A Python toolkit for mining materials data without reinventing the wheel
Matminer collects scattered materials-science datasets and featurizers into one library so researchers can stop writing the same data-prep scripts.

What it does
Matminer is a Python library that gathers datasets, data-retrieval methods, and featurizers for materials science into a single package. It handles the tedious work of finding, formatting, and citing community-developed data so you can focus on analysis rather than wrangling. Python 3.11+ required.
The interesting bit
The library tracks provenance for you: every dataset and featurizer carries a citations() method that spits out BibTeX entries.
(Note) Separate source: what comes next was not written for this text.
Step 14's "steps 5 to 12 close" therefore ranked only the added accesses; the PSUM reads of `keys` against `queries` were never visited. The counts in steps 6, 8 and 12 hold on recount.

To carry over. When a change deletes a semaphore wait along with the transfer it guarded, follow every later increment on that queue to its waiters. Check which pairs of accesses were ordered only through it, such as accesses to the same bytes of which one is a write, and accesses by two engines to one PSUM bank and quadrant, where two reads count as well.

It’s a small feature that solves a real pain point—academic papers where the data sources are vaguely waved at in a footnote.
Key highlights
- Bundles community datasets and featurizers in one importable library
- Built-in citation tracking via
citations()methods on datasets, retrievers, and featurizers - Companion projects for automation (
automatminer) and benchmarking (matbench) - Active since at least 2018 with a dedicated help forum
- Separate examples repo with worked demonstrations
Caveats
- The README is thin on specifics: no dataset counts, no performance claims, no architecture overview
- The examples and deeper docs live in separate repositories, so you’ll be clicking around
Verdict
Materials scientists doing ML on structure-property relationships should grab this to skip boilerplate data loading. Everyone else can pass—there’s nothing generic here worth repurposing.